Introduction. Familial Mediterranean fever (FMF) is an autosomal-recessive disorder, affecting multiple organs. The AA type of amyloidosis is most common and serious complication cause nephropathy and end-stage renal disease (ESRD). Renal transplantation (RTX) remains treatment of choice for ESRD. We aimed to investigate long-term results of RTX in patients with FMF amyloidosis. Patients and Methods. We compared the outcomes of 18 patients (12 men and 6 women) with FMF amyloidosis among 601 (2.9%) transplants with 200 control patients. Demographic data and gene analysis were evaluated. Results. In our study the 1-year graft and patient survivals were 94.44% and 100%, respectively. At 5 years after RTX, they were 94.73% and 88.88%, respectively, in the FMF group without difference from controls. Mean creatinine level at 1 and 5 years were 1.43 +/- 0.54 and 1.73 +/- 0.89, respectively. The results of MEFV mutation analyses were: M694V/M694V homozygote in 1 patient, M694V/EQ148 in 3, M694VN726A in 2, 680M-I/E148Q in 3, M694V/M680I in 5, R202Q/M680I in 2, and M694V/R202Q in 2. Recurrence was noticed in 1 patient with M694V1M680I. One patient died because of graft loss and cardiac complications with M694V/M680I gene analysis.
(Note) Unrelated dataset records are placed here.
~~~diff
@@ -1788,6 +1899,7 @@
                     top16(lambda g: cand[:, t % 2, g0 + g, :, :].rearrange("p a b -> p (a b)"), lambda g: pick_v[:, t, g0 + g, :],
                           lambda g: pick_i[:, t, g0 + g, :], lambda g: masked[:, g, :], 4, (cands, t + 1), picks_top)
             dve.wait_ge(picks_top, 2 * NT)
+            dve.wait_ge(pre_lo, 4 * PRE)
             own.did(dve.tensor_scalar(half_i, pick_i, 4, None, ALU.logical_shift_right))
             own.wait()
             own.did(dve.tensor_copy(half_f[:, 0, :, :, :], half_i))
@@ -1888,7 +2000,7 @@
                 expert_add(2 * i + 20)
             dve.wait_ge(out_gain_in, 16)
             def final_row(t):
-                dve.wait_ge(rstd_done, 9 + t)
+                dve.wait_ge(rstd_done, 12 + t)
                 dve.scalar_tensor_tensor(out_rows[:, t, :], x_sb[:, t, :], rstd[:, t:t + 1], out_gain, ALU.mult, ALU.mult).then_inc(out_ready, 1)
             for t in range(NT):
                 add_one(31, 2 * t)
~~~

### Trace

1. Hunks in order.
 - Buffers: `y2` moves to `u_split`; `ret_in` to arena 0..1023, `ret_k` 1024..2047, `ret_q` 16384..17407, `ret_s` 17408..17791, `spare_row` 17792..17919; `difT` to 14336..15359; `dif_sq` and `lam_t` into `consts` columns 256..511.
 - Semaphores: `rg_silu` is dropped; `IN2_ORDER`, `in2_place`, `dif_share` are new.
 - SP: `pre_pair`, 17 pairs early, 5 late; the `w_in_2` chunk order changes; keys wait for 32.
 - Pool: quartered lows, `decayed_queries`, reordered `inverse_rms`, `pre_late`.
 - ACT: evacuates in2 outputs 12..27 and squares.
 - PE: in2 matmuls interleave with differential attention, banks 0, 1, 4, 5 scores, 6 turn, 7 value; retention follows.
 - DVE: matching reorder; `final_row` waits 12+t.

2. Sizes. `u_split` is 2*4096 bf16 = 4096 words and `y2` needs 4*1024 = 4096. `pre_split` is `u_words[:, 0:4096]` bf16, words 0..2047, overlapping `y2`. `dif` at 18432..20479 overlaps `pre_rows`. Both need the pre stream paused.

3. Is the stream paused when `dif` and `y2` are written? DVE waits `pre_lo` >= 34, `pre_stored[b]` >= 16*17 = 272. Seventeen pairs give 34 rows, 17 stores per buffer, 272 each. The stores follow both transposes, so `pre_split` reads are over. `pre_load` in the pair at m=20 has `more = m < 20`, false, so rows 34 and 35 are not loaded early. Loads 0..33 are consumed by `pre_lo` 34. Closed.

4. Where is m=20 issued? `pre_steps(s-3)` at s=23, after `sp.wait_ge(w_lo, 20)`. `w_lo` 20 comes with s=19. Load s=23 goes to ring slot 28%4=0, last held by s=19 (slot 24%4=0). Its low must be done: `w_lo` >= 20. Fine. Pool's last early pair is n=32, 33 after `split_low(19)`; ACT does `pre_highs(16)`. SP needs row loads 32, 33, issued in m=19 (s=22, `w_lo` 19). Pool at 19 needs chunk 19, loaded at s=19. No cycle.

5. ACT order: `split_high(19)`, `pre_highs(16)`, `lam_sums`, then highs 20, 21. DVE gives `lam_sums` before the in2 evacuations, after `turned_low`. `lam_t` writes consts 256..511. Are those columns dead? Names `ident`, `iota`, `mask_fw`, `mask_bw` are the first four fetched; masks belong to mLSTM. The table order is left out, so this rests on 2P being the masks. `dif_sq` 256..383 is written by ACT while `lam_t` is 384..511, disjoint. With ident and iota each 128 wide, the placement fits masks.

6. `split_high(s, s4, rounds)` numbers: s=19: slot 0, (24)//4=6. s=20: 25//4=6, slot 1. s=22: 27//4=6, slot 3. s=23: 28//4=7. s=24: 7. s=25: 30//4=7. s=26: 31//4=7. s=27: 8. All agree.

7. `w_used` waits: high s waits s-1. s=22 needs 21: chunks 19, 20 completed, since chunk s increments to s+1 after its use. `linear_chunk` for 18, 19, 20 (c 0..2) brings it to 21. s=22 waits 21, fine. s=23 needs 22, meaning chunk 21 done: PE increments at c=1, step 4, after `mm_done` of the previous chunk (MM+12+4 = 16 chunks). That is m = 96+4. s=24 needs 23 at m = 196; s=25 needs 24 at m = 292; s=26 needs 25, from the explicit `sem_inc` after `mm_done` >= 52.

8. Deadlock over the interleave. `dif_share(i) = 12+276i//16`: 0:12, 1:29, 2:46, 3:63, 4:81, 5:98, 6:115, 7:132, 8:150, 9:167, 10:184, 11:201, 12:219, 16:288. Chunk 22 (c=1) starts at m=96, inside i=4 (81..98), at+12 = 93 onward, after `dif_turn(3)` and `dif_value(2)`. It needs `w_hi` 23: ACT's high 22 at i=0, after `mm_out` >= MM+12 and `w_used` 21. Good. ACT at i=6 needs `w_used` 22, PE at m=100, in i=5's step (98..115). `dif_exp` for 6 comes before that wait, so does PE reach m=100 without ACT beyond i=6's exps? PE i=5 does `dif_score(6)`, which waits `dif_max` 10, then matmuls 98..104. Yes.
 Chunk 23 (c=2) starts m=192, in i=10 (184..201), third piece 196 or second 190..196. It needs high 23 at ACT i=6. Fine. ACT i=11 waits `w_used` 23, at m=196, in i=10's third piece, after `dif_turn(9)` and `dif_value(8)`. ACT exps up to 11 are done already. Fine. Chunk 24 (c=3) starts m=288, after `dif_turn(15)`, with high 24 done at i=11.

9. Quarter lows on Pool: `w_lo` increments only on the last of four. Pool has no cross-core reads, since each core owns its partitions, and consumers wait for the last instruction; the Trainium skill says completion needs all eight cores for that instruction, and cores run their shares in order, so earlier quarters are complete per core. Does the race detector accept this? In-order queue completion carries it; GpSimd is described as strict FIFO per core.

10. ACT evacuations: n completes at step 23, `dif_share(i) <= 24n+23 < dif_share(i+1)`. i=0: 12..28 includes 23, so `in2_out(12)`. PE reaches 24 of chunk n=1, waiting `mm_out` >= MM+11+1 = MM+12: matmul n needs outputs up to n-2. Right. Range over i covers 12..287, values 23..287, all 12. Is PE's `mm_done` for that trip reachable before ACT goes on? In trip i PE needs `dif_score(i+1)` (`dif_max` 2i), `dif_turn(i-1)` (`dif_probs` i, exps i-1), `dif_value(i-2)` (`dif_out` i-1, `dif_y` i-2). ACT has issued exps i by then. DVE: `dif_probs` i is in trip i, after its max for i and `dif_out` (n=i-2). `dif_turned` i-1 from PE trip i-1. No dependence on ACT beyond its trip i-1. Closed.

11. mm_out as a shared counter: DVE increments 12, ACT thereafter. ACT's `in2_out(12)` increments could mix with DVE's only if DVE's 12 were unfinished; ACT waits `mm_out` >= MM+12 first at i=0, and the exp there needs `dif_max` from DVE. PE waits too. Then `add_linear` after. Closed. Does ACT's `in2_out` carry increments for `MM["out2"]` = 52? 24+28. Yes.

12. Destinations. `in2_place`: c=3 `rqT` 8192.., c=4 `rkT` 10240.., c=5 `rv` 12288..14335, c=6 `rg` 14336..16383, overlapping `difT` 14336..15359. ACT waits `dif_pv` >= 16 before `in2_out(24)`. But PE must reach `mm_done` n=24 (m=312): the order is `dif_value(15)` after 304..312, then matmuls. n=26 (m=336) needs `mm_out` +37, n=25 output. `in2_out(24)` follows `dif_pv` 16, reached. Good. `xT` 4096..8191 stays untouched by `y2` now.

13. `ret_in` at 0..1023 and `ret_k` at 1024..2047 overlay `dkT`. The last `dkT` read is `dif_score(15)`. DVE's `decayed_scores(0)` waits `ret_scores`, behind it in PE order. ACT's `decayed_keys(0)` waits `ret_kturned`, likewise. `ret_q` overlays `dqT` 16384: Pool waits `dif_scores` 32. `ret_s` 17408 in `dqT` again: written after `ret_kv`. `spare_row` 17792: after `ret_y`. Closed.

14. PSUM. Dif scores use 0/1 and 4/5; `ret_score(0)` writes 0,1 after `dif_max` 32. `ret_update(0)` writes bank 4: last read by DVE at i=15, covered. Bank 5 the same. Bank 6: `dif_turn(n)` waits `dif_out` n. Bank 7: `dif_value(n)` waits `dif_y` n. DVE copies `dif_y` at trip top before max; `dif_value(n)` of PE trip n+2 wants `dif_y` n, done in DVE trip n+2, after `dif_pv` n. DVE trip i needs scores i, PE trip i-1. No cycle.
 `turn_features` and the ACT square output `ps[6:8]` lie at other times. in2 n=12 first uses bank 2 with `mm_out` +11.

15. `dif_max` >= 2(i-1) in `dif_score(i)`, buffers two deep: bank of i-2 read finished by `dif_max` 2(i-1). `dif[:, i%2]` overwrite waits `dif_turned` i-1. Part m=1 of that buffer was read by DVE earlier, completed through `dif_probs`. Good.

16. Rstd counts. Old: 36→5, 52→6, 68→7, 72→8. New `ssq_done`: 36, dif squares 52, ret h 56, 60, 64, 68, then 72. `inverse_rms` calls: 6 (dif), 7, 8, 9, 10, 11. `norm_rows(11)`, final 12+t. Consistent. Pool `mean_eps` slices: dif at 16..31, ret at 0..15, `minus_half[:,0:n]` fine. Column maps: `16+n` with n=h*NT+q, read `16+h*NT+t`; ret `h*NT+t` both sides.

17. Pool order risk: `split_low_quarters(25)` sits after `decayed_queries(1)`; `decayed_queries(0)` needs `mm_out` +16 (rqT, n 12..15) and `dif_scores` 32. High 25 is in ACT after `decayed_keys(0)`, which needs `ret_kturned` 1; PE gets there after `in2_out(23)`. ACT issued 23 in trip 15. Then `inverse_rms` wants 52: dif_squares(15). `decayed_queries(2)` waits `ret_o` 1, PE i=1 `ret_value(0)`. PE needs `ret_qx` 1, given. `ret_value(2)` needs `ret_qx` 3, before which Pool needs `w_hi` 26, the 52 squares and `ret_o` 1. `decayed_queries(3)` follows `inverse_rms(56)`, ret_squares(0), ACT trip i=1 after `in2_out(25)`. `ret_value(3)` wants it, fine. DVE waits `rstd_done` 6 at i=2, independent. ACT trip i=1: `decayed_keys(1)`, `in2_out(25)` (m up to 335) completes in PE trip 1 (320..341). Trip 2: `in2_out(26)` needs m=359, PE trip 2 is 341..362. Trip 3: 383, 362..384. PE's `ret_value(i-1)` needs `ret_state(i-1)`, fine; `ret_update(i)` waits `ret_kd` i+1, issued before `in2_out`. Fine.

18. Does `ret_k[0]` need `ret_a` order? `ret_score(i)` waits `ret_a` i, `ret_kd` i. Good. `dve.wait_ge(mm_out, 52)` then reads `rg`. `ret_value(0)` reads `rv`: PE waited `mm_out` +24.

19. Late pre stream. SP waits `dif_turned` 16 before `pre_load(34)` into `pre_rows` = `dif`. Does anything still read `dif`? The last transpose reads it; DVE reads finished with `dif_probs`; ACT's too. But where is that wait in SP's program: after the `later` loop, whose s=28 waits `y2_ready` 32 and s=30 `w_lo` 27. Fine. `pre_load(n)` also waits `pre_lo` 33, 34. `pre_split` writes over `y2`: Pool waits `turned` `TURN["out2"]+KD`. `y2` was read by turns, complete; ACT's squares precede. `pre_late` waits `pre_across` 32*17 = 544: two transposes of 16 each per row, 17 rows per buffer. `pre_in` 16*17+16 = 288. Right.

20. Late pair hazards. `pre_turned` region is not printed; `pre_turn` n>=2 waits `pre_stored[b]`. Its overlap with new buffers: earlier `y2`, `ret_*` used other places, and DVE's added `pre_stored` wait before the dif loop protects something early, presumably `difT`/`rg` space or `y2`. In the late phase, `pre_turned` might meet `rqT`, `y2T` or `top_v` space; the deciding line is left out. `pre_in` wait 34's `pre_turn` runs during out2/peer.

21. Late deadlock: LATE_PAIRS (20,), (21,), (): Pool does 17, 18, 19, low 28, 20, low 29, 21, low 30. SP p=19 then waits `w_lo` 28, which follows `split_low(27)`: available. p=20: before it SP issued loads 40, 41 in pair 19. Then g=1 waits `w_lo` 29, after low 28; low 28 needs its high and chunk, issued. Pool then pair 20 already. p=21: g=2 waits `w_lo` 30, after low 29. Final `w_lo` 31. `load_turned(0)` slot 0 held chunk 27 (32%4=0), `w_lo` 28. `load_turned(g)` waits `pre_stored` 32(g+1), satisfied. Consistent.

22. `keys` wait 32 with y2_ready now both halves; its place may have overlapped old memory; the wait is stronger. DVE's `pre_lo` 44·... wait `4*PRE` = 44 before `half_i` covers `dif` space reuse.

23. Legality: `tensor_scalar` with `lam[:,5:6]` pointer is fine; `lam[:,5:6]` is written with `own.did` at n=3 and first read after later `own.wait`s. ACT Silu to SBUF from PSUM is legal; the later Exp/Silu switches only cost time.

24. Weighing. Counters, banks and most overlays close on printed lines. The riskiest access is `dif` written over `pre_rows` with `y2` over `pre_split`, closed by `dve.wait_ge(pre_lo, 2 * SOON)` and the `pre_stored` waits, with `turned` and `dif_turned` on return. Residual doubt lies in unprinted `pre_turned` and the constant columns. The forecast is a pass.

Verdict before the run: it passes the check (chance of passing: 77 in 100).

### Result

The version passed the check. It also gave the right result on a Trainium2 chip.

Colchicine was reduced in 4 patients owing to side effects. Conclusion. Long-term outcomes of transplantation in patients with amyloidosis secondary to FMF is similar to that in the general transplant population and maintenance colchicine, even after decreasing its dose, effectively prevents recurrence of amyloidosis in the allograft.